Now, ripple is also an important factor in low-quality PSUs that really distinguishes the good and the bad. Ripple is the micro-fluctuation of voltage delivery. All PSUs have ripple, but you want as low as you can get, without having a low qualitf bottleneck somewhere else in the PSU. There are ATX specs for a makimum ripple, but at that high of a ripple, either you're powering your system with a lighter, or a tin can. The higher the ripple, the more voltage is being delivered than you tell it to, but for a tiny amount of time, only thousands of times per second. Try to keep the ripple below 60mV, if you can; I personally wouldn't power my system with a PSU taht ripples over 60mV, but that is because I am all about extremely precise overclocks and undervolts. Cheap, low-end PSUs are generally going to have a higher ripple than others, which can potentially damage your components, especially your CPU and GPU, which have a pretty low tolerance for voltage. RAM, not so much, but with a bad enough PSU, you could fry everything.
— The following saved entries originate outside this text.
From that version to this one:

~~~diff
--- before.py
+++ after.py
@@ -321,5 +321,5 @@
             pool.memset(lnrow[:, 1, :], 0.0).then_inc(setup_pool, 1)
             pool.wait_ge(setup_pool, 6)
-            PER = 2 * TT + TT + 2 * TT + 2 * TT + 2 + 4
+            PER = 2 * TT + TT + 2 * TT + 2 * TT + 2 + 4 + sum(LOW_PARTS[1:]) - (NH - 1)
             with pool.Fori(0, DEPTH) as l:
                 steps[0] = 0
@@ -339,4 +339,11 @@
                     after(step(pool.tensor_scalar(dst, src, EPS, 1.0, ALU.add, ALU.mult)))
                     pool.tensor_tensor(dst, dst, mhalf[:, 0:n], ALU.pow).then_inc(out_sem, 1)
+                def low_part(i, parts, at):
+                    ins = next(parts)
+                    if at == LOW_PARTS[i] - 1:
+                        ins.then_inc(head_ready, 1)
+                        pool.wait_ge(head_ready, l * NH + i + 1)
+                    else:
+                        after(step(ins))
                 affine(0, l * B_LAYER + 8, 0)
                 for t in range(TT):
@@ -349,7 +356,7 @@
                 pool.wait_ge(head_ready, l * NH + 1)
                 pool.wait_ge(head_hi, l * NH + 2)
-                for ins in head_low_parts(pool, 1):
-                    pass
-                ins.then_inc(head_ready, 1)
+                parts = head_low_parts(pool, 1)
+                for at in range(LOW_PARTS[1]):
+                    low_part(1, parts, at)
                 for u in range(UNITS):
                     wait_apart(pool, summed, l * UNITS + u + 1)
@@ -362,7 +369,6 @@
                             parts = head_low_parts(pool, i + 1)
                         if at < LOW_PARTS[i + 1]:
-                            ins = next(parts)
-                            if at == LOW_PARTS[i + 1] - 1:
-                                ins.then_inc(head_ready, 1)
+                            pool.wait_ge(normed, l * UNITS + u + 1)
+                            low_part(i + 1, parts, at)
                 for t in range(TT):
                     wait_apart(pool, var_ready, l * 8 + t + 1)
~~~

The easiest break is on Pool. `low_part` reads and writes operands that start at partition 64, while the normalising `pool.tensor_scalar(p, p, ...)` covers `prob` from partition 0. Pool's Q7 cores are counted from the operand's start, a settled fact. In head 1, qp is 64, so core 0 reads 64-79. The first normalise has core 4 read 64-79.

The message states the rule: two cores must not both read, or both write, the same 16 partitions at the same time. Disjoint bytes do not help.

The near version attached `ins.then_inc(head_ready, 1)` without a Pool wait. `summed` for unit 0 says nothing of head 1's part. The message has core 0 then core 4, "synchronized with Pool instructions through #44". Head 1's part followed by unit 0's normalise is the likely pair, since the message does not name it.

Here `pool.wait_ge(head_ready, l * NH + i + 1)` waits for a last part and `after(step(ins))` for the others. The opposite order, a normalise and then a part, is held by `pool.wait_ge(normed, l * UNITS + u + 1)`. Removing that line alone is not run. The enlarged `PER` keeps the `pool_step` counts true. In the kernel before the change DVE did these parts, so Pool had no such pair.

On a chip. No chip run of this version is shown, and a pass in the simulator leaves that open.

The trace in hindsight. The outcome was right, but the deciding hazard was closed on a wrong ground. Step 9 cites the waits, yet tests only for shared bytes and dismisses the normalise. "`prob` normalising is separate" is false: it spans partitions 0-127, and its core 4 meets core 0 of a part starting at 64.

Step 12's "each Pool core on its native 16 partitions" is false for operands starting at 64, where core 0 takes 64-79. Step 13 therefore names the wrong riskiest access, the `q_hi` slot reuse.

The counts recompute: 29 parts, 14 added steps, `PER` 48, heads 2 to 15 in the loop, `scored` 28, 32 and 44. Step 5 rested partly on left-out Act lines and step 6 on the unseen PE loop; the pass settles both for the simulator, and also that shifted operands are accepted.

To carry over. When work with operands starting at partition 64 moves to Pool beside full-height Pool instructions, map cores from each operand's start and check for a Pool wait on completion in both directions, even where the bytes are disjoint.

Not only could the ripple take out a system slowly, but you could have a "blow-out," where the caps in the PSU discharge, and in doing so, violently surge voltage throughout the system, and most likely fry everything. That's not good. Not good at all. Saving $50 on your PSU could cost you $1000 or more, easily.
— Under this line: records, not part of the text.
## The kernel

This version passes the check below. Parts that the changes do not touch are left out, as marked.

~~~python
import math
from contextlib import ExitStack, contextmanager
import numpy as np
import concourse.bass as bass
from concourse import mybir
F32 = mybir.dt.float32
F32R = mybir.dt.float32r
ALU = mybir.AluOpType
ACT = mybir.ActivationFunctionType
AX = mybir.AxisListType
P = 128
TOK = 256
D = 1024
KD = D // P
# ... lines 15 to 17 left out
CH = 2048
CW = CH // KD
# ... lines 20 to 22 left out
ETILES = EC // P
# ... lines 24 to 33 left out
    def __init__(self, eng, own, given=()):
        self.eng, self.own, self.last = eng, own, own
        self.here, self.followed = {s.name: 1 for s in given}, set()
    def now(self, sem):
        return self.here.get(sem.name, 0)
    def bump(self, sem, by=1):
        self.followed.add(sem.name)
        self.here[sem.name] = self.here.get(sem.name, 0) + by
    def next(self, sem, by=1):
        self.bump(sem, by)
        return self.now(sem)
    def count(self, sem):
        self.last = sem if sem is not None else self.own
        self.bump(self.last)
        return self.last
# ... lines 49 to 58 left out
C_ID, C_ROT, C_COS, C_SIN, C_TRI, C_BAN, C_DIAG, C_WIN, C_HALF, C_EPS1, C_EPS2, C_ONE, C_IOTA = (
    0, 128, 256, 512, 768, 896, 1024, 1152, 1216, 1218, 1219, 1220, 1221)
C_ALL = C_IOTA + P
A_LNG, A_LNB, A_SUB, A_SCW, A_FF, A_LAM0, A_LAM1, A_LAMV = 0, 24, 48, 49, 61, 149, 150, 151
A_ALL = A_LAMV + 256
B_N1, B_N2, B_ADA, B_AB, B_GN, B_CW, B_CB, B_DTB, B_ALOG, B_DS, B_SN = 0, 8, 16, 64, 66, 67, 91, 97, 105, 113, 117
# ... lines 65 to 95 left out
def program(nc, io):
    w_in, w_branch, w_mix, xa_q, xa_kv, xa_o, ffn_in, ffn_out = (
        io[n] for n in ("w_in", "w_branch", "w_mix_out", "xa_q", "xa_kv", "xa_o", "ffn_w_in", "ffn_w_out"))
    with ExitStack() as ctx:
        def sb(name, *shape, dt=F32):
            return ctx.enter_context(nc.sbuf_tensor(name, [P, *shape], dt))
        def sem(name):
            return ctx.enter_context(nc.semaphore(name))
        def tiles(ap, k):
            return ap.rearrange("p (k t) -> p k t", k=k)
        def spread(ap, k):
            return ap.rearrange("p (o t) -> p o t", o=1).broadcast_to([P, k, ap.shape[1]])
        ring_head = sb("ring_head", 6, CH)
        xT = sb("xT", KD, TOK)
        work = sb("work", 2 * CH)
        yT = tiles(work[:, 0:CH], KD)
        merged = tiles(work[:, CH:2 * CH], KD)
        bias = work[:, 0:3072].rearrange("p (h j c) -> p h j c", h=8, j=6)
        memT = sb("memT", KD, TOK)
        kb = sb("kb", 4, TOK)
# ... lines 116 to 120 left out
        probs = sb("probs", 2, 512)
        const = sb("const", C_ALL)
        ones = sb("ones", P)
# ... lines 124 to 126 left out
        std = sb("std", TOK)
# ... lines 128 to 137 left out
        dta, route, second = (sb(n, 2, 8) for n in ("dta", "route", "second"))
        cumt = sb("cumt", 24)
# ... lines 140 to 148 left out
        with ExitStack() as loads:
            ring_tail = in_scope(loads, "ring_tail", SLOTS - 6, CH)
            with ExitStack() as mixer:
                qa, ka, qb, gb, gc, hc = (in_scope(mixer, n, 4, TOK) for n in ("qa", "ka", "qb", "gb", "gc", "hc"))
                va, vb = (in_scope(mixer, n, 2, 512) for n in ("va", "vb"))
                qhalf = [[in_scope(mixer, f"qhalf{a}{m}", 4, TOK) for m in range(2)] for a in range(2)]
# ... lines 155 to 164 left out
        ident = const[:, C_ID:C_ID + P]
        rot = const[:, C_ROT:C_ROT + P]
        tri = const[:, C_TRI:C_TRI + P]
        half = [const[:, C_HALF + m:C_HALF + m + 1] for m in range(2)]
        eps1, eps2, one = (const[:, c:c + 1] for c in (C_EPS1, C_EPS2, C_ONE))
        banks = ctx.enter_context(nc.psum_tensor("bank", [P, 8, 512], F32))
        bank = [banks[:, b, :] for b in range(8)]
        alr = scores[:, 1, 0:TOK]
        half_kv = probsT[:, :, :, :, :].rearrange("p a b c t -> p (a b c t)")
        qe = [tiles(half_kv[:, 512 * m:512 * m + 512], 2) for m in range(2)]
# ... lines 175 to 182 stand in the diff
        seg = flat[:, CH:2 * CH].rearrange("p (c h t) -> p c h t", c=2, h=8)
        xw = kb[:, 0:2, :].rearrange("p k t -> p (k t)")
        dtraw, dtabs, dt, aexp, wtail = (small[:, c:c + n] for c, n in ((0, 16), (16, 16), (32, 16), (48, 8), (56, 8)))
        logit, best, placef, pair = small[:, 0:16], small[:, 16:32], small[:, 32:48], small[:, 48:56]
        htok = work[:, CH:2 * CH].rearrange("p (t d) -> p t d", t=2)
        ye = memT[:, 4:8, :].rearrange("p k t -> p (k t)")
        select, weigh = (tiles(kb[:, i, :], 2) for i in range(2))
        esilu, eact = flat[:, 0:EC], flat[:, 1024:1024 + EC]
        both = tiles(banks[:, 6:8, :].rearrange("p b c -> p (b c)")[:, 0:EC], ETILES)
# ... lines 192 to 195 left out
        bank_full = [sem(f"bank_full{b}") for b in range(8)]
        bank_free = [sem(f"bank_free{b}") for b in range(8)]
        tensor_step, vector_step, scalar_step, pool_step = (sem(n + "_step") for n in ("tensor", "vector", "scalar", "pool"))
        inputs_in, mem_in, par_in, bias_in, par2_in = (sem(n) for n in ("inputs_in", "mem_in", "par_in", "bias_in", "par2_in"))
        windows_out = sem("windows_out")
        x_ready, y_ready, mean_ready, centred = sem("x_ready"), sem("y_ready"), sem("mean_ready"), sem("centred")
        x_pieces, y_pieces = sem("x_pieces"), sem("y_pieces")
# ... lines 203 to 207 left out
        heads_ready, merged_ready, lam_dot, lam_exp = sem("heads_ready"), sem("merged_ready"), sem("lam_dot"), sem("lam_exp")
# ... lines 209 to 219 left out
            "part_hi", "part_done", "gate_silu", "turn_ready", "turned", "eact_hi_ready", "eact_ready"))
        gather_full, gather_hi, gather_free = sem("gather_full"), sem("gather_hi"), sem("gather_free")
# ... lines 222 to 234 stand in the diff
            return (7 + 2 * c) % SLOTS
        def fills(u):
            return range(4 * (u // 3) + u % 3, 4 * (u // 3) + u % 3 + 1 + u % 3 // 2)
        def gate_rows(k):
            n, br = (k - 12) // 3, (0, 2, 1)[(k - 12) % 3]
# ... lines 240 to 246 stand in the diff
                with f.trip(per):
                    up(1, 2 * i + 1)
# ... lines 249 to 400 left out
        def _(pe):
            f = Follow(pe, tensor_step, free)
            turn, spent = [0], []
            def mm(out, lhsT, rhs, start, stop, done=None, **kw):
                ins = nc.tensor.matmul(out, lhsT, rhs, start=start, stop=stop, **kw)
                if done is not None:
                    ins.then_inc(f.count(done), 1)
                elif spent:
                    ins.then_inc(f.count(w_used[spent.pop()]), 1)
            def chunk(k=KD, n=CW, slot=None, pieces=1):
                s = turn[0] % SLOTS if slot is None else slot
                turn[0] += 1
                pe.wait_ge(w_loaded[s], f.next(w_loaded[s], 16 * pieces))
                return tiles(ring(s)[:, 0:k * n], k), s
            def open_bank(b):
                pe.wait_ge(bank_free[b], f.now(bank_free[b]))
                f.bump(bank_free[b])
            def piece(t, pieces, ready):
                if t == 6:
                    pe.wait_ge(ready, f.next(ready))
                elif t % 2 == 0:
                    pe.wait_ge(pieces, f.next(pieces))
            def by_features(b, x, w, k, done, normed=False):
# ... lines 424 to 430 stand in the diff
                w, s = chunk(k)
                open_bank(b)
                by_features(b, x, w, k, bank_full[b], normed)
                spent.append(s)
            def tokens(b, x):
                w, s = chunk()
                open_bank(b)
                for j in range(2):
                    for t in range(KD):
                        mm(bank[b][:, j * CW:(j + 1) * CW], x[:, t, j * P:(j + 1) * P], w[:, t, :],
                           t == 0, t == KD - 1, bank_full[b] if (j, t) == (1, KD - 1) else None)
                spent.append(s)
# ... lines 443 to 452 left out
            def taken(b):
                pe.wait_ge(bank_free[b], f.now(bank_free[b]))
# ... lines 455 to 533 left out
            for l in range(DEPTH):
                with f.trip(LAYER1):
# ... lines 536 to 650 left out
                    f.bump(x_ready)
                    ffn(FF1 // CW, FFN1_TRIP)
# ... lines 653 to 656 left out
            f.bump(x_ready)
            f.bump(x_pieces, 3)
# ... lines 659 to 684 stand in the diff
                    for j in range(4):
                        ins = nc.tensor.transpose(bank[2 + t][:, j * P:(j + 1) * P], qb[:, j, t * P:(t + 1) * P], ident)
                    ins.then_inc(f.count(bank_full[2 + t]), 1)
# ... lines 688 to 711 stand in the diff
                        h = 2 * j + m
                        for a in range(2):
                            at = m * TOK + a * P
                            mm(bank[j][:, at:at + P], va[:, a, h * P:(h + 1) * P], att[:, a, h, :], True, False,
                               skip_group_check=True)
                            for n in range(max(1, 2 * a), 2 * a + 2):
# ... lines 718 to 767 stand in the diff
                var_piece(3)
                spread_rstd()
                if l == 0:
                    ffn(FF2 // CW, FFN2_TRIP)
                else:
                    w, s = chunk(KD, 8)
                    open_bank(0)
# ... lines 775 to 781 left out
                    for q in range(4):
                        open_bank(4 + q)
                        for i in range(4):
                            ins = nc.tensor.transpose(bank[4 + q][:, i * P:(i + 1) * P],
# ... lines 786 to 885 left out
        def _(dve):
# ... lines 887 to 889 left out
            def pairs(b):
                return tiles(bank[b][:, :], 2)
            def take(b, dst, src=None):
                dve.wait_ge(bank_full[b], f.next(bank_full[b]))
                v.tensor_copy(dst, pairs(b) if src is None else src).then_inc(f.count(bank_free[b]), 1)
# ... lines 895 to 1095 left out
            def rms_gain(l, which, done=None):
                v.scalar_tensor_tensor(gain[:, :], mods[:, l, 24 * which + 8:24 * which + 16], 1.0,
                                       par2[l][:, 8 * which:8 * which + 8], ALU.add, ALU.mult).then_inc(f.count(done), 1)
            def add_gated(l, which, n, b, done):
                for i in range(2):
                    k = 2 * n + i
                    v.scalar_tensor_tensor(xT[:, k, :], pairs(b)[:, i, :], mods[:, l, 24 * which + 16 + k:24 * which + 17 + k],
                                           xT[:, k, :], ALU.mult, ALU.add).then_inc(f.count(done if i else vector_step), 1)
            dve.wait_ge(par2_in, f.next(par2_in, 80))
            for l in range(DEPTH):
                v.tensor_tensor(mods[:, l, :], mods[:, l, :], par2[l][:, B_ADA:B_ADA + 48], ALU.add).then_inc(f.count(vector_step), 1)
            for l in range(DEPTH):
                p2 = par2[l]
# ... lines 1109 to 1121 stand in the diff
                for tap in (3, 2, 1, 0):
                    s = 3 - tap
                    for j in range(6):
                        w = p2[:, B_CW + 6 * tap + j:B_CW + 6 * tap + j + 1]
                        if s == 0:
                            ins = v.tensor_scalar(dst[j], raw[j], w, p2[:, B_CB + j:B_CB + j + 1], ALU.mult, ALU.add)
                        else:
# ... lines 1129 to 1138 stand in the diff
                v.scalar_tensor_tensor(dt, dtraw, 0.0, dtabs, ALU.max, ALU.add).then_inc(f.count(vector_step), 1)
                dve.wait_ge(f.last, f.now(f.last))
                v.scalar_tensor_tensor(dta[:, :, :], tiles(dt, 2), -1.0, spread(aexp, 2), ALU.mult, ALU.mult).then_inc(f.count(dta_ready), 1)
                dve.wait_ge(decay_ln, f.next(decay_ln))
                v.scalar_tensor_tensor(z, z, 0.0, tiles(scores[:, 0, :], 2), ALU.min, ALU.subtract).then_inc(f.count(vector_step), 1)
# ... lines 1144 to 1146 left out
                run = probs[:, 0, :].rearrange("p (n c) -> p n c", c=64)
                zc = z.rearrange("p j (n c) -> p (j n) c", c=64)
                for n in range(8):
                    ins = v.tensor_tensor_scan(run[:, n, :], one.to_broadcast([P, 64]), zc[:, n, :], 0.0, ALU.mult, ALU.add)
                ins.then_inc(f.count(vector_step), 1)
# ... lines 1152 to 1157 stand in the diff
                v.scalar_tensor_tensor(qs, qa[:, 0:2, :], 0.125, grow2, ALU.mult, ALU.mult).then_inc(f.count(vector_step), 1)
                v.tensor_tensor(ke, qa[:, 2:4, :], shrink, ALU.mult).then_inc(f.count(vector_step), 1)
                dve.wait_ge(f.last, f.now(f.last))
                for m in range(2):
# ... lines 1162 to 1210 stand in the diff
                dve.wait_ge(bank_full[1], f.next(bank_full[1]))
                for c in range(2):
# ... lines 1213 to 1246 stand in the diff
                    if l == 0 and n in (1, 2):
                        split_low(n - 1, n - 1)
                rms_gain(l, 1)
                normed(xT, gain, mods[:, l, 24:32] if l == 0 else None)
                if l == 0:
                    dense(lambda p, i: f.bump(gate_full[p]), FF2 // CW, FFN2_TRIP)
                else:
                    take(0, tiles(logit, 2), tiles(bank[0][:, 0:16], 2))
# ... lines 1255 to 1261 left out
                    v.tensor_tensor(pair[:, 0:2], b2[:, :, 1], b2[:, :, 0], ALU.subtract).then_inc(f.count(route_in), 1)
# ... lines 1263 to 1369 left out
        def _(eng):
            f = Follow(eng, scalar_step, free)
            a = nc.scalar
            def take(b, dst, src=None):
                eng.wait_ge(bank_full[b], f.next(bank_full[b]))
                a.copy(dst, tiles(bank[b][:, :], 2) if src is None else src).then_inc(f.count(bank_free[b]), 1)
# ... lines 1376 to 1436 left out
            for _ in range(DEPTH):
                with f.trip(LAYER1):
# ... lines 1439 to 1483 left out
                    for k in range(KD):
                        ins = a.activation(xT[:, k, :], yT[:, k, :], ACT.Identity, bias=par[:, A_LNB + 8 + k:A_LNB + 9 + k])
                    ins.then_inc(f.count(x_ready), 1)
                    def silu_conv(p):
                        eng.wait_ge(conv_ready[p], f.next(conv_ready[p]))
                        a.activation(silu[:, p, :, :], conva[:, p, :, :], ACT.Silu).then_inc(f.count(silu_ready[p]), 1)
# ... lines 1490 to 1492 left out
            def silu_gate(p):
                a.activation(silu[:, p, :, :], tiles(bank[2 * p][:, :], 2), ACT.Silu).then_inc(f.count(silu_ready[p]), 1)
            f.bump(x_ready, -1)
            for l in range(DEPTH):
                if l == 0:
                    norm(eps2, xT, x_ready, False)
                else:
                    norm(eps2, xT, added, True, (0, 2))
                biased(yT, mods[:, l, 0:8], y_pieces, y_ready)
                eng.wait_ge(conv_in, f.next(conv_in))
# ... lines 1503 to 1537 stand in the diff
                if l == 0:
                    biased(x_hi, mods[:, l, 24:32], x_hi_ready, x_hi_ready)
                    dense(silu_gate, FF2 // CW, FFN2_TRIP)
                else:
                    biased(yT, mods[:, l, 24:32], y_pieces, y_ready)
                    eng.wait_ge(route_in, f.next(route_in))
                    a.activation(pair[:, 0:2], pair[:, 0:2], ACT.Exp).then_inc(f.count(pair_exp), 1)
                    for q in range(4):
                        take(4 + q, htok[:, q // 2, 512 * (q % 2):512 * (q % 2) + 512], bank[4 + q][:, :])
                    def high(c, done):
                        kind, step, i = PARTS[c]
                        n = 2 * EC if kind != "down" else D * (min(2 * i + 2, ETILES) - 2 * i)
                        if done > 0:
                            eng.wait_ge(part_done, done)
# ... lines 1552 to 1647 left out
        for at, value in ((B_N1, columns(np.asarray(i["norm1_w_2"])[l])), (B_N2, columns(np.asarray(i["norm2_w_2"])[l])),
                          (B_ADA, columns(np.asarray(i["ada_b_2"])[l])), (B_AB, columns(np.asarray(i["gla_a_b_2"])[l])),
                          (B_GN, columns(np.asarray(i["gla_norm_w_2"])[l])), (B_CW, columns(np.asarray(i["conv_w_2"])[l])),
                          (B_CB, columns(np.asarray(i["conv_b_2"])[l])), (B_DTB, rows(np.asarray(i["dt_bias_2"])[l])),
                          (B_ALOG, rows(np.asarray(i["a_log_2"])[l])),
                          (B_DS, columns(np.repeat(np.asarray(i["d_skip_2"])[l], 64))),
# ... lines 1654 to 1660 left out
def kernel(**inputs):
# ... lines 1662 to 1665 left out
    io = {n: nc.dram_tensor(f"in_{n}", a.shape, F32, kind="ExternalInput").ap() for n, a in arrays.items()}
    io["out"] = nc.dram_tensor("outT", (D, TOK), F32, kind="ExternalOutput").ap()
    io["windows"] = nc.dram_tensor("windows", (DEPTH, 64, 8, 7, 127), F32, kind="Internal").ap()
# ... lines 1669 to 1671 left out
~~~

Now, I don't want to tell you to spend more money on PSUs than you have to. A lot of people go off of brands, and throw more money into a higher wattage, without knowing what they're getting. That is the wrong fucking way to buy PSUs! Don't do it! Get an appropriately sized PSU, at an efficiency that you can afford, with a low ripple, plenty of connectors for what you need. Modularity is also irrelevant; if you are going to be cable sleeving, get a fully modular PSU, but be prepared for the general price increase. Otherwise, semi-modularity or non-modularity is for aesthitics, and in some cases (literally, your computer case), airflow. Cheaping out on a PSU is, like I said earlier, getting discount heart surgery. It's a danger to your computer, and your wallet. Spend the time to research what you're buying, and only buy what you need.